(MATERIAL PROVIDED):
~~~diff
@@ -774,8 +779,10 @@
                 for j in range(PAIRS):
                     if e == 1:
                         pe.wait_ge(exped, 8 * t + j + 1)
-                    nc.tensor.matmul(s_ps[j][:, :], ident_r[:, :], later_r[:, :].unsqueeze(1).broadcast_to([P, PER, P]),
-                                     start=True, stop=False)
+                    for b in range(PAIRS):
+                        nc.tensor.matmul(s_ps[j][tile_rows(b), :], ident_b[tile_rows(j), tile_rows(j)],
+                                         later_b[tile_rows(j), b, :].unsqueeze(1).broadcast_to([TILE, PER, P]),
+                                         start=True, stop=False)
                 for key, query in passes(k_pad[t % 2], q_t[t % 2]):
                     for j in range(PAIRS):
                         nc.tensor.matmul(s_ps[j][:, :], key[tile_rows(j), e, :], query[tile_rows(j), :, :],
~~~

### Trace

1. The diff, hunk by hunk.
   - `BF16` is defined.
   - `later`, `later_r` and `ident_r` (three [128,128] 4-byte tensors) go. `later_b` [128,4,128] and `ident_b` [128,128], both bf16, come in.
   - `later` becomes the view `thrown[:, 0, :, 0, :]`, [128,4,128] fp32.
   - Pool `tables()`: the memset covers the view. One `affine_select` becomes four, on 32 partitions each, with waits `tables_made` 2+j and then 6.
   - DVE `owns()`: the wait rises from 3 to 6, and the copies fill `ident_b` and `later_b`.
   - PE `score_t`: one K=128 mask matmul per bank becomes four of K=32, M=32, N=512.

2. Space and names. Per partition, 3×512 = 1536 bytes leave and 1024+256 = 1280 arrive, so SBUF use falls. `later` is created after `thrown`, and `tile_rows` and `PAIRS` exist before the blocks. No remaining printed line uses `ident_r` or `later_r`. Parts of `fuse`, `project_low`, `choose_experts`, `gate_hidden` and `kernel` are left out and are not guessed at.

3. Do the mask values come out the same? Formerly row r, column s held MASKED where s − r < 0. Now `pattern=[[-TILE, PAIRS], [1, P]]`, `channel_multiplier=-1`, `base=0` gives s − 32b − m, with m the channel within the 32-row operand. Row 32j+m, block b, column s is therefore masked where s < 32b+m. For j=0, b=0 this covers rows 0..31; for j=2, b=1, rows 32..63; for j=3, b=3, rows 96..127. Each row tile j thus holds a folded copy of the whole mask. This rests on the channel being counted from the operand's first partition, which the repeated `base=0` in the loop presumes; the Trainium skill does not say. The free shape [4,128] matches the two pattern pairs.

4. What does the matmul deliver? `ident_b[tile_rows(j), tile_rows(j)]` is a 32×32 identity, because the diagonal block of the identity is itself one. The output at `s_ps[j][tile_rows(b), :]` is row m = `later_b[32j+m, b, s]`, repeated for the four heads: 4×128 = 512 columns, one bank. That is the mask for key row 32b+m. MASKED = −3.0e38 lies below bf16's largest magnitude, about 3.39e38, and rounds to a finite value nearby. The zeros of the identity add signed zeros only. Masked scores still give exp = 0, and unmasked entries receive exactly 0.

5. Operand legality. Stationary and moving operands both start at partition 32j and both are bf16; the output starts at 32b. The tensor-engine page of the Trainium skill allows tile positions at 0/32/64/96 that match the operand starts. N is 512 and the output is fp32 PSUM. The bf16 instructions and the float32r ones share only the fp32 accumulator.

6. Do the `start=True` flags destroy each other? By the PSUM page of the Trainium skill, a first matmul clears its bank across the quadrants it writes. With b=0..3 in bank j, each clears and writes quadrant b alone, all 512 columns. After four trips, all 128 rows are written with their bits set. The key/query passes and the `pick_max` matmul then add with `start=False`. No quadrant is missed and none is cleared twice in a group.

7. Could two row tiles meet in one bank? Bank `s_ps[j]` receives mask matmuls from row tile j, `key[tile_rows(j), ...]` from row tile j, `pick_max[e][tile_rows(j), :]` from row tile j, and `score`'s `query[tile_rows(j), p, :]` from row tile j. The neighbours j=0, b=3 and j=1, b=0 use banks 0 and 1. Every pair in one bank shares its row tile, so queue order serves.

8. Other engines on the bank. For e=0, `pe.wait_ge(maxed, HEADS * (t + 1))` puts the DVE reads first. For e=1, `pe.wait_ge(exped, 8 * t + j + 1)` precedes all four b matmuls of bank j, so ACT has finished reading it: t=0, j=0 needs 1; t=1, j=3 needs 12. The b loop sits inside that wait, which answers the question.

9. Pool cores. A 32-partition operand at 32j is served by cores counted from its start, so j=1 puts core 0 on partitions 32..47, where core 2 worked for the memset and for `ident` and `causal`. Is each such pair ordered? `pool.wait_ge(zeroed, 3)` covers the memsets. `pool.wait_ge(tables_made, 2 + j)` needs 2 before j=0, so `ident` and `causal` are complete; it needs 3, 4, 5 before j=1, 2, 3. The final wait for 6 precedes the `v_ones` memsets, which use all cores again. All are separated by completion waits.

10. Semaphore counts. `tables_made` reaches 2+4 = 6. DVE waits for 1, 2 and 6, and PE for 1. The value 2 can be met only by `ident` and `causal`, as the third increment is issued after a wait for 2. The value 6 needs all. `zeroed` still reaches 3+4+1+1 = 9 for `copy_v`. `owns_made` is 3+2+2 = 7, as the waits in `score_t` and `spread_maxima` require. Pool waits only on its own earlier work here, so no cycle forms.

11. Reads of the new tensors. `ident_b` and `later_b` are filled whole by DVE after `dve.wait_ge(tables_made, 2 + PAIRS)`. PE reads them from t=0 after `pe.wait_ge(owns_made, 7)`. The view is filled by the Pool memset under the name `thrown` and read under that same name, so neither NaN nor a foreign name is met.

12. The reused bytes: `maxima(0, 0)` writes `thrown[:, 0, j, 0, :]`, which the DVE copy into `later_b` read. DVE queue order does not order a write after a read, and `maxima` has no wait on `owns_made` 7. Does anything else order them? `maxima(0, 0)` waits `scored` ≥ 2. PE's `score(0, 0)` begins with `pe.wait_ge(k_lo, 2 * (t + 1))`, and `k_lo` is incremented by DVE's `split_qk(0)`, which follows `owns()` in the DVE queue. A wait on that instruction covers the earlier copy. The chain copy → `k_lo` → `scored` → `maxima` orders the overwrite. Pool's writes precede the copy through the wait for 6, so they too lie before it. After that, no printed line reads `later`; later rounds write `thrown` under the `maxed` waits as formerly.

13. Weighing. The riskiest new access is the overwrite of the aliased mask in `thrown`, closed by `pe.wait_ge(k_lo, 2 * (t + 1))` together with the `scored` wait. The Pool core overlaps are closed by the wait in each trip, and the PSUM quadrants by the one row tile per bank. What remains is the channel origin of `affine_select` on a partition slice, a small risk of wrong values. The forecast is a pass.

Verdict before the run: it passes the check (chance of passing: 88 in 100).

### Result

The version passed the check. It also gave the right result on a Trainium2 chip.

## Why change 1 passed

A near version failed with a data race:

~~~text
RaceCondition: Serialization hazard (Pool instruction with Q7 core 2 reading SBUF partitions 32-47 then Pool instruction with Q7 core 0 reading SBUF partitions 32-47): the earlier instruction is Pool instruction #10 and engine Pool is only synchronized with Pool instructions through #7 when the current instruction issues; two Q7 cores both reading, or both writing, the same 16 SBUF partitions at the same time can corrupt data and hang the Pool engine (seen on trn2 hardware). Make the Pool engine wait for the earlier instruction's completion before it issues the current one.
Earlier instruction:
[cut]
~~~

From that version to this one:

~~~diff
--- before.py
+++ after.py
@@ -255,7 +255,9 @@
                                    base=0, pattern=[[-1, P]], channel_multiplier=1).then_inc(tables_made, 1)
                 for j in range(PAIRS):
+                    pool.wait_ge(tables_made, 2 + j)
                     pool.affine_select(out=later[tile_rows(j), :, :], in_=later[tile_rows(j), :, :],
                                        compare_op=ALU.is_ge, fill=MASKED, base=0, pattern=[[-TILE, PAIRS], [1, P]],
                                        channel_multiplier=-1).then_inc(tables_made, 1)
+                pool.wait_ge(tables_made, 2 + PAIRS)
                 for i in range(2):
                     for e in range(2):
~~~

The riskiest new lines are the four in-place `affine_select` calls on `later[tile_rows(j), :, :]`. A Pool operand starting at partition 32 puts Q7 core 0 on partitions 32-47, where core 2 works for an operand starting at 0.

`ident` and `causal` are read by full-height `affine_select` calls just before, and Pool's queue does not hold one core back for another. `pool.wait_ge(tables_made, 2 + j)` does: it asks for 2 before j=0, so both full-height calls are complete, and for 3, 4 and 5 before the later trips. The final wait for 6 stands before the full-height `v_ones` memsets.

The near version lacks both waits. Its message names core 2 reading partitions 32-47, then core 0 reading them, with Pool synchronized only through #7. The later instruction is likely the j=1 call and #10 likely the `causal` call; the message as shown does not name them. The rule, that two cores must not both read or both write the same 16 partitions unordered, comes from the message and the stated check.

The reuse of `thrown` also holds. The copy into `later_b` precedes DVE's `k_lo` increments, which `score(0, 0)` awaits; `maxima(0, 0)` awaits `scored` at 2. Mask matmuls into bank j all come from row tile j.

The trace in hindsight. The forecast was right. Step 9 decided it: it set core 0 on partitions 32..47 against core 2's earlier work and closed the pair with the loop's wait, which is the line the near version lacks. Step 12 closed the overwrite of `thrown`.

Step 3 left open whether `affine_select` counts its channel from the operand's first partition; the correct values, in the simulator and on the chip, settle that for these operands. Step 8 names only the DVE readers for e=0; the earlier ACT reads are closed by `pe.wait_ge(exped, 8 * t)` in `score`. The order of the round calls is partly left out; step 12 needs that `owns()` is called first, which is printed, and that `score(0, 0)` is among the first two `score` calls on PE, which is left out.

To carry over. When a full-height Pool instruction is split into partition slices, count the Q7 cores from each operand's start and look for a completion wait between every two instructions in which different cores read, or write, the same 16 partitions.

(ASSIGNMENT):
Please output exactly the lines between the one holding "8. Other engines" and the one holding "9. Pool cores." in the records above, inclusive, and nothing more.

(REPLY):
8. Other engines on the bank. For e=0, `pe.wait_ge(maxed, HEADS * (t + 1))` puts the DVE reads first. For e=1, `pe.wait_ge(exped, 8 * t + j + 1)` precedes all four b matmuls of bank j, so ACT has finished reading it: t=0, j=0 needs 1; t=1, j=3 needs 12. The b loop sits inside that wait, which answers the question.

9. Pool cores. A 32-partition operand at 32j is served by cores counted from its start, so j=1 puts core 0 on partitions 32..47, where core 2 worked for the memset and for `ident` and `causal`. Is each such pair ordered? `pool.wait_ge(zeroed, 3)` covers the memsets. `pool.wait_ge(tables_made, 2 + j)` needs 2 before j=0, so `ident` and `causal` are complete; it needs 3, 4, 5 before j=1, 2, 3. The final wait for 6 precedes the `v_ones` memsets, which use all cores again. All are separated by completion waits.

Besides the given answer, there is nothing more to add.